I sleep for 1/2 an hour, when the sun gives us light (at 0700) I can finally go out to "see" the situation.

No one around anywhere... so I am able to inspect the dredge pipe, tie downs, cleats and figure out what happened.

Always critical of people and the unqualified, In the process of looking around, I have two deja vu-like recalls... 

One is remembering the day earlier as I sat in the galley watching the dredge crew shut down and secure for the night, I watched a no cross-tie of the dredge occur, and a stand up "puppeteer" of the dock line holding the pipe,  around the cleat.  (which had reminded me of a cowboy swirling a lariat just above the earth as a show of mastery)...AND ...

Two, in remembering what happened when the St. Lawrence Seaway (River) Dredge crew, got behind schedule and called in the Lake Ontario (Lake) dredge crew and equipment for support, these were "big" Ellicotts- one was a bucket dredge, their very first day on station the Lake crew's problems began.

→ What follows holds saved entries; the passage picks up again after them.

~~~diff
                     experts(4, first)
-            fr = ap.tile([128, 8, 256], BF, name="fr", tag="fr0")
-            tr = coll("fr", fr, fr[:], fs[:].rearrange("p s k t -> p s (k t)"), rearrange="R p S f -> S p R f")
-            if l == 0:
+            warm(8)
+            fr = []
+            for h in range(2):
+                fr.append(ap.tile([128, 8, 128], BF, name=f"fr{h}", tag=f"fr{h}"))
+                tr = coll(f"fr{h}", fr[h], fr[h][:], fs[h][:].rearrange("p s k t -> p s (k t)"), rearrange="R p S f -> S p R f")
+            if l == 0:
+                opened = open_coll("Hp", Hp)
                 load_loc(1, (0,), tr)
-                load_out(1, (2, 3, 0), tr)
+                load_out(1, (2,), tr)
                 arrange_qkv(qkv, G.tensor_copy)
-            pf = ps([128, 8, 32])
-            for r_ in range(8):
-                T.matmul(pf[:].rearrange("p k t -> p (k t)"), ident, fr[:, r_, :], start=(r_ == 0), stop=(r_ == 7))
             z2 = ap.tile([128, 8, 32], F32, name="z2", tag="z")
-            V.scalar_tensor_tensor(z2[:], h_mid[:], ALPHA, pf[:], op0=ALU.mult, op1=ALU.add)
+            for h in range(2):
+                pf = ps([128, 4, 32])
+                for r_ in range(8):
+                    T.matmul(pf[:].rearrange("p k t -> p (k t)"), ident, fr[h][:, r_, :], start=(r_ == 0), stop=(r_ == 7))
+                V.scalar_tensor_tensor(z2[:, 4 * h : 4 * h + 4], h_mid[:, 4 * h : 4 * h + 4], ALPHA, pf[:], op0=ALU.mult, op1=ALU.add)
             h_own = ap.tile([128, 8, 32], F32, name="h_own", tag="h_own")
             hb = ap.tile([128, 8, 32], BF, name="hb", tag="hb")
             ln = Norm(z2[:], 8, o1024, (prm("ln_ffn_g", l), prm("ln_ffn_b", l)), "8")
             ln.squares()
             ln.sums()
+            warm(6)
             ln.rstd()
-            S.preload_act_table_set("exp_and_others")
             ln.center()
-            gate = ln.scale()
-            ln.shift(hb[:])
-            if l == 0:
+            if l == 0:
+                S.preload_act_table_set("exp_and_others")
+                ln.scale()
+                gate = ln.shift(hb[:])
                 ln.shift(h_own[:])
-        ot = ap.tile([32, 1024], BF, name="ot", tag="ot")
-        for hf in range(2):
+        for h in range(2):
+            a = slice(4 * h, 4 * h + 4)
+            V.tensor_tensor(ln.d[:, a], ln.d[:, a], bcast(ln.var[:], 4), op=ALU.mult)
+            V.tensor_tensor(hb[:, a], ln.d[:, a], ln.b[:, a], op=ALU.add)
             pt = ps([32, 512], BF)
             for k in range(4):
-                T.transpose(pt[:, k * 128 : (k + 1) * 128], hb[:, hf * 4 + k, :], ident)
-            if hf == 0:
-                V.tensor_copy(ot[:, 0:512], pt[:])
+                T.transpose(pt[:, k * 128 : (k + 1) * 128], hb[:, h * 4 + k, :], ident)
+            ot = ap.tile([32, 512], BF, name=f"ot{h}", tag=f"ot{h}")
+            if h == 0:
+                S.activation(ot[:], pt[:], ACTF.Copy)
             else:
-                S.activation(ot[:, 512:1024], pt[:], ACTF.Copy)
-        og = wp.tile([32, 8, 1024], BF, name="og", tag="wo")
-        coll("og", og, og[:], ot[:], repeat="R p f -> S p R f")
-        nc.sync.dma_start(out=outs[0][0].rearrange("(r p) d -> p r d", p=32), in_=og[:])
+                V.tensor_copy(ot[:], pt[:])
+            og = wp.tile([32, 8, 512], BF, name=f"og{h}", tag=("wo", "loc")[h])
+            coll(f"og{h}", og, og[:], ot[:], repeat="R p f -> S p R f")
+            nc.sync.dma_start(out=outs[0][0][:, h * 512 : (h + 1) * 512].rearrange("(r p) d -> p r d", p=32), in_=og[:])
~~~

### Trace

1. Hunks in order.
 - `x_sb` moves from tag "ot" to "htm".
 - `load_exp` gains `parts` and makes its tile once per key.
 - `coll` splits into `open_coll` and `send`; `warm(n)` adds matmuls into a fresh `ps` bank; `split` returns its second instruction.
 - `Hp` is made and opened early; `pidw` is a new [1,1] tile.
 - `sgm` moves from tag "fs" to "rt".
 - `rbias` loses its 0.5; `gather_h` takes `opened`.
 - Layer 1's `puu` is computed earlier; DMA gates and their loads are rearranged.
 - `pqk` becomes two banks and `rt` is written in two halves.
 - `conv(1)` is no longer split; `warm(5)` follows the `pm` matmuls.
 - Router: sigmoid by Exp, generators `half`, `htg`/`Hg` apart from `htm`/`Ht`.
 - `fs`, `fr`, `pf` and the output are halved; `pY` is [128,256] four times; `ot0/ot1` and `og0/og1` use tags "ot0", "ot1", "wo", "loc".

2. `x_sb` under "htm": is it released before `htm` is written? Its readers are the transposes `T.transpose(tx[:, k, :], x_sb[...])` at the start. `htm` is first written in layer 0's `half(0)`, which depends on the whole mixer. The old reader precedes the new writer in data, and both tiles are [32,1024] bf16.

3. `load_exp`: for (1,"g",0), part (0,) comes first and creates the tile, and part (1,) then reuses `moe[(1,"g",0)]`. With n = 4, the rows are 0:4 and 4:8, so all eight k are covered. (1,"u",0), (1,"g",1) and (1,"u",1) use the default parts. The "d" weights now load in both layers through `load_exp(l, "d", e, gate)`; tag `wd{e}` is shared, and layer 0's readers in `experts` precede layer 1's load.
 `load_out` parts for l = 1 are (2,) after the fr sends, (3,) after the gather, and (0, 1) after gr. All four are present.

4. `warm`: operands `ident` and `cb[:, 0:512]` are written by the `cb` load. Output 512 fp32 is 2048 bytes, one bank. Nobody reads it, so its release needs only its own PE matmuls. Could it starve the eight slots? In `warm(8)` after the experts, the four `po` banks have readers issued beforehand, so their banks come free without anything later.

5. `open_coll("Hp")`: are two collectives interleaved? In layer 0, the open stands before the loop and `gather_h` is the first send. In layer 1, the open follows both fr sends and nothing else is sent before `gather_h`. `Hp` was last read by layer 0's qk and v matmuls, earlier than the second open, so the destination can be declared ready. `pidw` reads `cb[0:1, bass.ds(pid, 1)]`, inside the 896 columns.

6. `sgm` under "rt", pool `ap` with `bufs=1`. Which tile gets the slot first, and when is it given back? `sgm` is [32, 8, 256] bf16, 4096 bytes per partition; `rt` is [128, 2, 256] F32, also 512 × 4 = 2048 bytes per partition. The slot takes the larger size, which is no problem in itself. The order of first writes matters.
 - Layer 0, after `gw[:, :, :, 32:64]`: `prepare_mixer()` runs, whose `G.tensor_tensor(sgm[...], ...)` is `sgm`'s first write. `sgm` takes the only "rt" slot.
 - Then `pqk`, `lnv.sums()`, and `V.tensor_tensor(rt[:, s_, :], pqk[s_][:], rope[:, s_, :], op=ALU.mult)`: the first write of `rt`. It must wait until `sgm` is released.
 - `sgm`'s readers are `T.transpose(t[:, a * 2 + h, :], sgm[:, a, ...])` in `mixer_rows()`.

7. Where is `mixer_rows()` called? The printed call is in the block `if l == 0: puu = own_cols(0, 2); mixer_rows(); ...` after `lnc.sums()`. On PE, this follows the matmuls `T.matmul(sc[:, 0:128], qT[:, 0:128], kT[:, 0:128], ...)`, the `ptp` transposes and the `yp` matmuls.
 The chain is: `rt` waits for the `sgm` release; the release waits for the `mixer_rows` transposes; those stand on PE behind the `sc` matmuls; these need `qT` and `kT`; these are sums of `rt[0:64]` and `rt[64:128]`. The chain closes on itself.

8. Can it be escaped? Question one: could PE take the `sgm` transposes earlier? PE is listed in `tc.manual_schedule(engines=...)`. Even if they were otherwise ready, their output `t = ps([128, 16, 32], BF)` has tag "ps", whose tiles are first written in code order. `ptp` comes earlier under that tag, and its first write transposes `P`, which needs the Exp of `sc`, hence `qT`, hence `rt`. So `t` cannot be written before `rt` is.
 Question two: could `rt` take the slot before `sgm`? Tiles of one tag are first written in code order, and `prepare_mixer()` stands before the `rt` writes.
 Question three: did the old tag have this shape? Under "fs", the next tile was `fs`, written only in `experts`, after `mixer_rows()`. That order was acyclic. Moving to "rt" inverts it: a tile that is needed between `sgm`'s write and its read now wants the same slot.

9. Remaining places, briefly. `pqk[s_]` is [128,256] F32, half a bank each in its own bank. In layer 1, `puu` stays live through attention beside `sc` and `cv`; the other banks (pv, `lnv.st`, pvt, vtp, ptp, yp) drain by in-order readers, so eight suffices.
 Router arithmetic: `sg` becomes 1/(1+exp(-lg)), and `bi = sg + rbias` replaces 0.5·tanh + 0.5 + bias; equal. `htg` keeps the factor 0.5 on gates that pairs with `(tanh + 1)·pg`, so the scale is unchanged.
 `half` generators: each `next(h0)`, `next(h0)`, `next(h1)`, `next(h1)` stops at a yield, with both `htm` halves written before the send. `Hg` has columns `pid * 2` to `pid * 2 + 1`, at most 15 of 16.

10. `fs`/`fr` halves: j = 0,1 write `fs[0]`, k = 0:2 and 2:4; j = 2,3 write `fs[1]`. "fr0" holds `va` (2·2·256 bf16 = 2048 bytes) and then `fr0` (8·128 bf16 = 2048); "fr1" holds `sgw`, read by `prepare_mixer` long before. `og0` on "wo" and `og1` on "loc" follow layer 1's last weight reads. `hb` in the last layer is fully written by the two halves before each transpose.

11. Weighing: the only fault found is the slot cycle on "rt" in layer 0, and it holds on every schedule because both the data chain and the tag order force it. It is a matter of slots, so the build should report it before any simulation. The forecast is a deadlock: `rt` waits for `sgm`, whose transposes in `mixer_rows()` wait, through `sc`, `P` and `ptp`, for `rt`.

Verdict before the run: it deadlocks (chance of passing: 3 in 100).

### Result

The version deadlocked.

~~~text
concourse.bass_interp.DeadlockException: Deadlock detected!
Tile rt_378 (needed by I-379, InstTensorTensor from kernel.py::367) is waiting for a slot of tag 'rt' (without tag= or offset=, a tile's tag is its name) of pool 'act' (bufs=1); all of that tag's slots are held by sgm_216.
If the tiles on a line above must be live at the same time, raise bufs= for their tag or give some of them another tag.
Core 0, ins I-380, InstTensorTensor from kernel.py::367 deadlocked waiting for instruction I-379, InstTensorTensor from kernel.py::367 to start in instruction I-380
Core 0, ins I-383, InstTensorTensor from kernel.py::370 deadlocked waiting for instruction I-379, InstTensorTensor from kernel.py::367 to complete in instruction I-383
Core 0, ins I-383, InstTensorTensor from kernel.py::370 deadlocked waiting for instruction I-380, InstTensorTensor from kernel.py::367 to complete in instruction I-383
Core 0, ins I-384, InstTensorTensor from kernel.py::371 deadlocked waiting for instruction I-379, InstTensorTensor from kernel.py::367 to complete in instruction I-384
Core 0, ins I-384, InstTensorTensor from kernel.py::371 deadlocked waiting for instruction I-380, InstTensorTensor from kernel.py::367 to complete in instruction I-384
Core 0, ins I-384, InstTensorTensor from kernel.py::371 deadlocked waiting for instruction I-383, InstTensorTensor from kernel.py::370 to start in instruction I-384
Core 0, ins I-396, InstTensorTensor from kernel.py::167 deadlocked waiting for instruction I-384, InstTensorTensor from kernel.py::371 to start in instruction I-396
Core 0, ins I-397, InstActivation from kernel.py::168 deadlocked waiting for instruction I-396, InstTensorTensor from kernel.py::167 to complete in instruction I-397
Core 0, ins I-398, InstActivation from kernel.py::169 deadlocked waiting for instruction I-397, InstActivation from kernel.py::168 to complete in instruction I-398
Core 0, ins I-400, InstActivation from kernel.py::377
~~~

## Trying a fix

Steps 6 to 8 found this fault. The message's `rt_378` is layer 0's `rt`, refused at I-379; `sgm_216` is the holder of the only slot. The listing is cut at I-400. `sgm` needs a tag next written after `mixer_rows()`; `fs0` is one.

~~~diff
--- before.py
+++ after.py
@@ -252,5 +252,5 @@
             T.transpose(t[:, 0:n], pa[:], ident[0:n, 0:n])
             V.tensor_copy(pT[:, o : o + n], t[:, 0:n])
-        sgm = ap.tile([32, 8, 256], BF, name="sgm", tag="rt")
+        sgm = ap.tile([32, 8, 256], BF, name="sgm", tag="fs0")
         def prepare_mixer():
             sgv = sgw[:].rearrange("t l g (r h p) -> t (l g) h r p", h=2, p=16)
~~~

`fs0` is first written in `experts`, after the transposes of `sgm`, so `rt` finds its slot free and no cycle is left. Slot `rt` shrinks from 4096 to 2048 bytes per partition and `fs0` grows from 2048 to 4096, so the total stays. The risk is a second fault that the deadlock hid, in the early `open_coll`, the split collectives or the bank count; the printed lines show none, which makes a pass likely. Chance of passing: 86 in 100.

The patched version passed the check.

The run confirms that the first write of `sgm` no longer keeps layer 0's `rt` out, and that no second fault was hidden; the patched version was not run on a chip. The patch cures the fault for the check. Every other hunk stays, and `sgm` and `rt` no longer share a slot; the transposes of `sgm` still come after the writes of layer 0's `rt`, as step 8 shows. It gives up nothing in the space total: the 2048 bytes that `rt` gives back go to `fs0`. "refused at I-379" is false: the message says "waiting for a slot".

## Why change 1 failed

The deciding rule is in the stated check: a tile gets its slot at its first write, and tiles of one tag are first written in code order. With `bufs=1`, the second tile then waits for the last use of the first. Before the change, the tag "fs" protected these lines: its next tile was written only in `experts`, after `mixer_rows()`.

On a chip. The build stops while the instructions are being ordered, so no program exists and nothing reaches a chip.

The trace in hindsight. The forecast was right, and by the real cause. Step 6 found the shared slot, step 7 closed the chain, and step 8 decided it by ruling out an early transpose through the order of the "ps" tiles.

Unaccustomed to dealing with tidal rise-fall or river "flow", the stationary wharf we all tied equipment to became an overnight (unattended) disaster, the Lake crews half-witted tie-downs were undone by morning, and (just like here) their outpipes broke loose as did their skiffs, and 1/4 mile of float pipe all went downriver.

In the night, a freighter took their slurry line, floats and all, 30 miles upstream before cutting it free.

We had a knot tying and tie-down school that next day, and we simply had to be sure a final check was made of all their tie-downs before ever leaving the docks at night.

-------------- Observing the process in place here, it would not have passed muster for our crew back then...  'nuff said. what happened was the cowboy knot slipped 20 foot allowing the outpipe to follow the tide flow,the harder it pulled-the more the knot slipped.

Obviously, some sort of damage control ass-chewing occurred, because last night they did a satisfactory job on securing, and we slept well.  We will see about future nights.

Never trust a crew working any boat (tender to full size) that does not have night-work lights fitted...  No one ever took the courtesy time to stop by and say ...  OOps, we messed up.  it tells you a lot about the company, crew experience levels, safety and work ethic.

Brien Mill our Port Diver will go under So...fea for a conditional inspection, just to be sure, and we hope that finally (possibly ?) the port will take action to establish a serious 24-hour overview of their harbor and emergency response.